◆ **Goal of the exercise**
Go through the lines below and copy each one that holds the string "piece".

◆ **Materials provided**
# # # # #
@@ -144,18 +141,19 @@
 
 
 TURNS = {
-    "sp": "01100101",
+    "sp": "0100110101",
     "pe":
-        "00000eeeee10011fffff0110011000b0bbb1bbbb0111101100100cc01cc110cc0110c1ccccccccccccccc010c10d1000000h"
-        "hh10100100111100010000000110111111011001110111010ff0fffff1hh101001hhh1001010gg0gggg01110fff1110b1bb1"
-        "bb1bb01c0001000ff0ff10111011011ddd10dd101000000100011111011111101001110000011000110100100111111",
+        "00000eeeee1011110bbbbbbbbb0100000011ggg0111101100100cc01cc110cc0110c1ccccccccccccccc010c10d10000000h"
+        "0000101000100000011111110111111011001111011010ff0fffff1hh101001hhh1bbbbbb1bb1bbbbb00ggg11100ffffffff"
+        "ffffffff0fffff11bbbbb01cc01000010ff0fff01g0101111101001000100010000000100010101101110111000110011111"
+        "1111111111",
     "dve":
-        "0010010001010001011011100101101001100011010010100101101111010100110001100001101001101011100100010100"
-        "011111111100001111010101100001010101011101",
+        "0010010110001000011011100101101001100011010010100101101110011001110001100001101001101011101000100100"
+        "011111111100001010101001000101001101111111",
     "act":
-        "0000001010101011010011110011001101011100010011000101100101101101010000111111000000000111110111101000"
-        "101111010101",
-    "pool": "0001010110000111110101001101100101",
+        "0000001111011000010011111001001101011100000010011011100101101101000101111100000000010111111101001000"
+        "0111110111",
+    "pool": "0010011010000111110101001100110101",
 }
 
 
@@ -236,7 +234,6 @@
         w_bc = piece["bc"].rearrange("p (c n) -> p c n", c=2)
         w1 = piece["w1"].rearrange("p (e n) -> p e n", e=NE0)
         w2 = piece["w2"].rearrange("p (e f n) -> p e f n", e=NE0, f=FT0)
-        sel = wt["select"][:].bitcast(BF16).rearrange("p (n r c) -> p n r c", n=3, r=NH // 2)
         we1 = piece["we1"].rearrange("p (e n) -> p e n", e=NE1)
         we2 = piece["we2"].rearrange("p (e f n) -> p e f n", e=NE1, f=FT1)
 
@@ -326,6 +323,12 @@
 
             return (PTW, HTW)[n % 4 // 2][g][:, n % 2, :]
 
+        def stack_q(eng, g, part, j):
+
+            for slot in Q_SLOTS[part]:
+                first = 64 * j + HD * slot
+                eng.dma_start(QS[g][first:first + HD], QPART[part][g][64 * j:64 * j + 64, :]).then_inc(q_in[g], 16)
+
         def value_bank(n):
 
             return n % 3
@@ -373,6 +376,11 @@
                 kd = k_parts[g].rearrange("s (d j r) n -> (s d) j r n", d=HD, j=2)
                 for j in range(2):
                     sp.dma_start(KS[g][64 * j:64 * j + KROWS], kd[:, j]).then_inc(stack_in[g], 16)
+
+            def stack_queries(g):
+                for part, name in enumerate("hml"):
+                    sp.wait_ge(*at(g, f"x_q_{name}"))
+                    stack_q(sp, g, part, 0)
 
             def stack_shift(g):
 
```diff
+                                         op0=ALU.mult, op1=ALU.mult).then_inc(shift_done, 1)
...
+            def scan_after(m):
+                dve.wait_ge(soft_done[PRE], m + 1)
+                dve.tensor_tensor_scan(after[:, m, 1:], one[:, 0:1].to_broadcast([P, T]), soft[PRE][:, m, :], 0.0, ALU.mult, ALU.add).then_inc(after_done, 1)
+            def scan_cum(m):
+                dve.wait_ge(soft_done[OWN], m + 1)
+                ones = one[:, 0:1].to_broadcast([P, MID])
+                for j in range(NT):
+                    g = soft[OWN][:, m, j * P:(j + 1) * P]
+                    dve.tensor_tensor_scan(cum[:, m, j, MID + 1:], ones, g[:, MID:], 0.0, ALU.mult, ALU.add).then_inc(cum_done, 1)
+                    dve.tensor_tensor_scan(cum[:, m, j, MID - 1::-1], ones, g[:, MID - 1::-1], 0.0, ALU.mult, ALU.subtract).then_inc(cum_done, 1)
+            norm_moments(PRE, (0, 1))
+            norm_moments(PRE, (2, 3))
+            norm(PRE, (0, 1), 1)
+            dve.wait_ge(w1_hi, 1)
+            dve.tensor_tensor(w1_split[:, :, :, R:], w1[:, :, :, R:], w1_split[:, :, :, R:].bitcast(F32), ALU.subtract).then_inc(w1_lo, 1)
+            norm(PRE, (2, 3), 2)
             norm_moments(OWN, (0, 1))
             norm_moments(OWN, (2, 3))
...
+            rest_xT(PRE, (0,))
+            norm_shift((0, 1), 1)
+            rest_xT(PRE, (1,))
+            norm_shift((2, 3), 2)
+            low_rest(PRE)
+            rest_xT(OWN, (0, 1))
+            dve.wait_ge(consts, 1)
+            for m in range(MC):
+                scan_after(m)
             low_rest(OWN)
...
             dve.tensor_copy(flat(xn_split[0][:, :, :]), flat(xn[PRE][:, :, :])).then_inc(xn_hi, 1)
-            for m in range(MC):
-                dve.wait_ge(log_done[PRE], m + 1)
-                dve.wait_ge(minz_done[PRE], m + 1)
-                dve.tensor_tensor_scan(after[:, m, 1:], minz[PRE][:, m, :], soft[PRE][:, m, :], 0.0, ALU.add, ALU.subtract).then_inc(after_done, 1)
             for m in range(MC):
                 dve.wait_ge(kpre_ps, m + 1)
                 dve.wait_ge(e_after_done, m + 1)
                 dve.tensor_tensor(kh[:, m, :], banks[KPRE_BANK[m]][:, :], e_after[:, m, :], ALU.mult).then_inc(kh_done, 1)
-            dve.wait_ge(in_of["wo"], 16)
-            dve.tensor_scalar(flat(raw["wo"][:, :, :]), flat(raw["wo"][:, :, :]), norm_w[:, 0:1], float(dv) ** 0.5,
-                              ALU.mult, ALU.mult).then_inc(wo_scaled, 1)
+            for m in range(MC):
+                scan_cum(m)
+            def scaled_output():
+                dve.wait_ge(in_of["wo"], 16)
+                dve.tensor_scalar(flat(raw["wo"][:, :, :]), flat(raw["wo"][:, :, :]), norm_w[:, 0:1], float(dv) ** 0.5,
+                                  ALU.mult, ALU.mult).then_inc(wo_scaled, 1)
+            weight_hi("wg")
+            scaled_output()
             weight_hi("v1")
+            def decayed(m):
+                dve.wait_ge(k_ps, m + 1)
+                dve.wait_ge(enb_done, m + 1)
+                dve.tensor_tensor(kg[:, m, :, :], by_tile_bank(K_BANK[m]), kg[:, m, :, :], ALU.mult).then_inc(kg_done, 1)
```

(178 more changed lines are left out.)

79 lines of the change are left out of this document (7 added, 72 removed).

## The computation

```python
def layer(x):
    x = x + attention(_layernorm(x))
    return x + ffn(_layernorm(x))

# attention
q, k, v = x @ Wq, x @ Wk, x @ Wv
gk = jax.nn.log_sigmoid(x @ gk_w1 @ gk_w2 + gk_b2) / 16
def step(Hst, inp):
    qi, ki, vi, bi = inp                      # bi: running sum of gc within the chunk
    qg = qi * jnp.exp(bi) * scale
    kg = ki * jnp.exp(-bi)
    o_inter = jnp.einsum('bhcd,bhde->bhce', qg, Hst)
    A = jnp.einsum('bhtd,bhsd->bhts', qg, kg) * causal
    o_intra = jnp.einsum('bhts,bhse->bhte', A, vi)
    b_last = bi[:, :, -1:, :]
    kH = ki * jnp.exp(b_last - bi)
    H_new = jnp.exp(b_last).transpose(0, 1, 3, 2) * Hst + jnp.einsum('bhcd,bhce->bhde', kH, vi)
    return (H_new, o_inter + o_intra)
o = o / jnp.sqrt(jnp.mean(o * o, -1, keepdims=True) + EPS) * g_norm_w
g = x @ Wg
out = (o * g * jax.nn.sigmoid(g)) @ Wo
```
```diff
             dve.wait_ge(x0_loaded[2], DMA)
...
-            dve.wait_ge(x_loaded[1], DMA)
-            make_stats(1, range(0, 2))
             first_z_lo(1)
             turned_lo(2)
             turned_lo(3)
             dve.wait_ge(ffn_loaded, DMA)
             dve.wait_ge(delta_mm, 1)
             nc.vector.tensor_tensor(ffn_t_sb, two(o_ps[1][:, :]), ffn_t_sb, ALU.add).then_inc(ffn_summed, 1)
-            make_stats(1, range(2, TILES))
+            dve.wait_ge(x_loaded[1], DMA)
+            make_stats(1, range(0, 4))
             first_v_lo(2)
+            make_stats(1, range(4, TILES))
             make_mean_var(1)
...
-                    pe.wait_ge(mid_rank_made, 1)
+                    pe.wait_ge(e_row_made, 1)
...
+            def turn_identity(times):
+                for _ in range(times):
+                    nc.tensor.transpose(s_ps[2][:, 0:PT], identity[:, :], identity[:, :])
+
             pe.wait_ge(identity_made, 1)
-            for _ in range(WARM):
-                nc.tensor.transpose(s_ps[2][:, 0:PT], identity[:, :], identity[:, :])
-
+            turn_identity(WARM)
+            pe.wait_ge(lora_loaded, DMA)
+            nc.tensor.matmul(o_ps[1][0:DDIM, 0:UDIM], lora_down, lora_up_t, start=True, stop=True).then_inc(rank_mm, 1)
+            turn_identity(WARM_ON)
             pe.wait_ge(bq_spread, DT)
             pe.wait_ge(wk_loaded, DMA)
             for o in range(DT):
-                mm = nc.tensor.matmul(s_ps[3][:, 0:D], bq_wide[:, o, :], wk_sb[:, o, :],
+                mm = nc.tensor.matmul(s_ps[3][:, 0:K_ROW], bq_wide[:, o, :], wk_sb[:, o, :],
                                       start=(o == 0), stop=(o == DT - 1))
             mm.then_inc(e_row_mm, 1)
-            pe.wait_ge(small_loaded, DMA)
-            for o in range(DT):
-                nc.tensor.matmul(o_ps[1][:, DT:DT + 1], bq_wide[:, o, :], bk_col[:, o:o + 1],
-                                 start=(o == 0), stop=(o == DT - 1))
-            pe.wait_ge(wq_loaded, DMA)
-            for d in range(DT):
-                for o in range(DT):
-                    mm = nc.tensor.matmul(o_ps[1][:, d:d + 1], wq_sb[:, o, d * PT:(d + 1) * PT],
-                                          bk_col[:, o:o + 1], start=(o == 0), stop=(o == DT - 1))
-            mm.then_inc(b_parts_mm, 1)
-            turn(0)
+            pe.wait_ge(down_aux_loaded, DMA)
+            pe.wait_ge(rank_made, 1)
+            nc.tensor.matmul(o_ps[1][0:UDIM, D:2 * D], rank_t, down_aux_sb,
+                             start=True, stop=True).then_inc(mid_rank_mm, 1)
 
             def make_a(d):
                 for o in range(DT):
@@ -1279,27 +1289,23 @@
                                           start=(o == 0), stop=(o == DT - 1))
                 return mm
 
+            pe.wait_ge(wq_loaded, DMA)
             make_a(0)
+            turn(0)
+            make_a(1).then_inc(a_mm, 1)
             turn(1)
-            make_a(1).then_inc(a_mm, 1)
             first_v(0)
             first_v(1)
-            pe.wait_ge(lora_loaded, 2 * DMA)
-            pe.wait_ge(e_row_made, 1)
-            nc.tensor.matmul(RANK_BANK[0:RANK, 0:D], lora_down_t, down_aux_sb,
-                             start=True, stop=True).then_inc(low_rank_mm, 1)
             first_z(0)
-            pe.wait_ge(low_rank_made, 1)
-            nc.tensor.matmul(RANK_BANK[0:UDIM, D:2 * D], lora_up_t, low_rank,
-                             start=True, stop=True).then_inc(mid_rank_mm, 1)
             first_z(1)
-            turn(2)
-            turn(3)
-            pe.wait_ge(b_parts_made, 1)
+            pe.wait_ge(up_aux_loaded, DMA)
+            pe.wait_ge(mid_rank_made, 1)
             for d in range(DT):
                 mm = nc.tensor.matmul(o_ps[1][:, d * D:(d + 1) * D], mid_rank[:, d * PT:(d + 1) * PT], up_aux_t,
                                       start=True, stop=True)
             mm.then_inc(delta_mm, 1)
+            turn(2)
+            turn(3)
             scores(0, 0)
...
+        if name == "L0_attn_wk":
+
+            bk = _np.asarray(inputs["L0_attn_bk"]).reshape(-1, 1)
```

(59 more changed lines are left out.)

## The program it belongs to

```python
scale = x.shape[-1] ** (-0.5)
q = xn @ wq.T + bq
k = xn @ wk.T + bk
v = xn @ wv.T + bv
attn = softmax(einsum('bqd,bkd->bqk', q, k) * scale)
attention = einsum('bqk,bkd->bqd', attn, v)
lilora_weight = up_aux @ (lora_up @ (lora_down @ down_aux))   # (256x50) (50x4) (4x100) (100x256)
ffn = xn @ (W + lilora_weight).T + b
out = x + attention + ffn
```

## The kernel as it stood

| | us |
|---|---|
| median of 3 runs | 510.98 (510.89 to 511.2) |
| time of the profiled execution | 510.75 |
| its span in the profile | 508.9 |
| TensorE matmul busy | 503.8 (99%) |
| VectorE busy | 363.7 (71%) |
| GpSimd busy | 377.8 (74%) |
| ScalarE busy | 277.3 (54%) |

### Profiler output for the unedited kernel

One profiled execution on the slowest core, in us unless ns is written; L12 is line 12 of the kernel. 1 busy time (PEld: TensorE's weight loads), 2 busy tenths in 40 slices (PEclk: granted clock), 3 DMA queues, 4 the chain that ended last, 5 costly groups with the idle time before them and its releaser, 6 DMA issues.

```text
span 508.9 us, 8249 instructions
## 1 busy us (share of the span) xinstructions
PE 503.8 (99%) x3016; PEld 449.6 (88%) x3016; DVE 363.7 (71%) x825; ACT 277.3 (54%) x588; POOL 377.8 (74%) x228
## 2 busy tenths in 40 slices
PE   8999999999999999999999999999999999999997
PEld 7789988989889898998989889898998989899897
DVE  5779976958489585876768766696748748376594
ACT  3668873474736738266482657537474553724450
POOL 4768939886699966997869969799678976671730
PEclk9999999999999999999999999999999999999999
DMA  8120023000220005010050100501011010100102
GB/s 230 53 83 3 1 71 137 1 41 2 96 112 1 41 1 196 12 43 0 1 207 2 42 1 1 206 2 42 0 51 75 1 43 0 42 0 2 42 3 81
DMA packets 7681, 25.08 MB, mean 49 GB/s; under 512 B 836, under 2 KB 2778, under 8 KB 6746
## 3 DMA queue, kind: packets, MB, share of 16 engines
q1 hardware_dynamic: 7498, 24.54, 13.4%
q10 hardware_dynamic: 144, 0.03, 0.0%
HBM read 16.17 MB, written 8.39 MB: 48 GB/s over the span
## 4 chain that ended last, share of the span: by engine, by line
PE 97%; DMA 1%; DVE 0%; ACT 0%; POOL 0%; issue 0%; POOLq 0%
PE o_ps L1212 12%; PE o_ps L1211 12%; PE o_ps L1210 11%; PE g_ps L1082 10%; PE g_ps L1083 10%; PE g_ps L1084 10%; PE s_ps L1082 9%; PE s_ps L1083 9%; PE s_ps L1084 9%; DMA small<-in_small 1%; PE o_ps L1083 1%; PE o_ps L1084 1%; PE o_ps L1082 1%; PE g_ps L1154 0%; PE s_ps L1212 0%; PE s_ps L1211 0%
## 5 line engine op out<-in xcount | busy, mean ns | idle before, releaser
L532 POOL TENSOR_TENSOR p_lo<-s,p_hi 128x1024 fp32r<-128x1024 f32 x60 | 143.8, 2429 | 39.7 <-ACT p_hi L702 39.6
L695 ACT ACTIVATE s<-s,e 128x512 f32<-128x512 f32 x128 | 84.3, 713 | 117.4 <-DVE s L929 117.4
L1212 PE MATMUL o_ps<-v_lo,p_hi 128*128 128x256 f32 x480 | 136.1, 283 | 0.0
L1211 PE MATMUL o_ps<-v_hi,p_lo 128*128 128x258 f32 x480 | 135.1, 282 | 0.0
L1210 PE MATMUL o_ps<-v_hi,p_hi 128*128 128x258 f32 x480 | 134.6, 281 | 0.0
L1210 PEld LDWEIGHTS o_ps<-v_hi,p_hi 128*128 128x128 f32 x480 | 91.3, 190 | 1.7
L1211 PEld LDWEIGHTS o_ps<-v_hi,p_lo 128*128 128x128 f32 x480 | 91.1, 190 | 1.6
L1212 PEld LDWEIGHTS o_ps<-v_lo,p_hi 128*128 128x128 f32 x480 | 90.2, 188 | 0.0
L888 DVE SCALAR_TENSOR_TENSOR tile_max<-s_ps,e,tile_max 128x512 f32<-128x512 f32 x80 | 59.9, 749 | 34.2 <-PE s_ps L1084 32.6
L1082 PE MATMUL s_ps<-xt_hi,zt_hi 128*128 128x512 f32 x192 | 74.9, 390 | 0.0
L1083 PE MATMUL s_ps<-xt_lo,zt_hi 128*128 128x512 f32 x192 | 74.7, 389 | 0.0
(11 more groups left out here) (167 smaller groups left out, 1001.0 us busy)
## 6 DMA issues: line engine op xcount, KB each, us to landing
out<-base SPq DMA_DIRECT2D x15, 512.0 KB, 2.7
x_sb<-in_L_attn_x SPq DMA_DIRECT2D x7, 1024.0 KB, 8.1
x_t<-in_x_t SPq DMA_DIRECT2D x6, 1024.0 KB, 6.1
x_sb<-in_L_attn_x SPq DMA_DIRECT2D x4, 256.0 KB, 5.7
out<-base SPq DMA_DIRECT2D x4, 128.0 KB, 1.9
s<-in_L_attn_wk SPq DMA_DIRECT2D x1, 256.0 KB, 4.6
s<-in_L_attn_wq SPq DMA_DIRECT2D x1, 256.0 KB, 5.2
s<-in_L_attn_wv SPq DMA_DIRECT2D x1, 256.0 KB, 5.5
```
# # # # #
◆ **The completed task**
         w_bc = piece["bc"].rearrange("p (c n) -> p c n", c=2)
         w1 = piece["w1"].rearrange("p (e n) -> p e n", e=NE0)
         w2 = piece["w2"].rearrange("p (e f n) -> p e f n", e=NE0, f=FT0)
         we1 = piece["we1"].rearrange("p (e n) -> p e n", e=NE1)
         we2 = piece["we2"].rearrange("p (e f n) -> p e f n", e=NE1, f=FT1)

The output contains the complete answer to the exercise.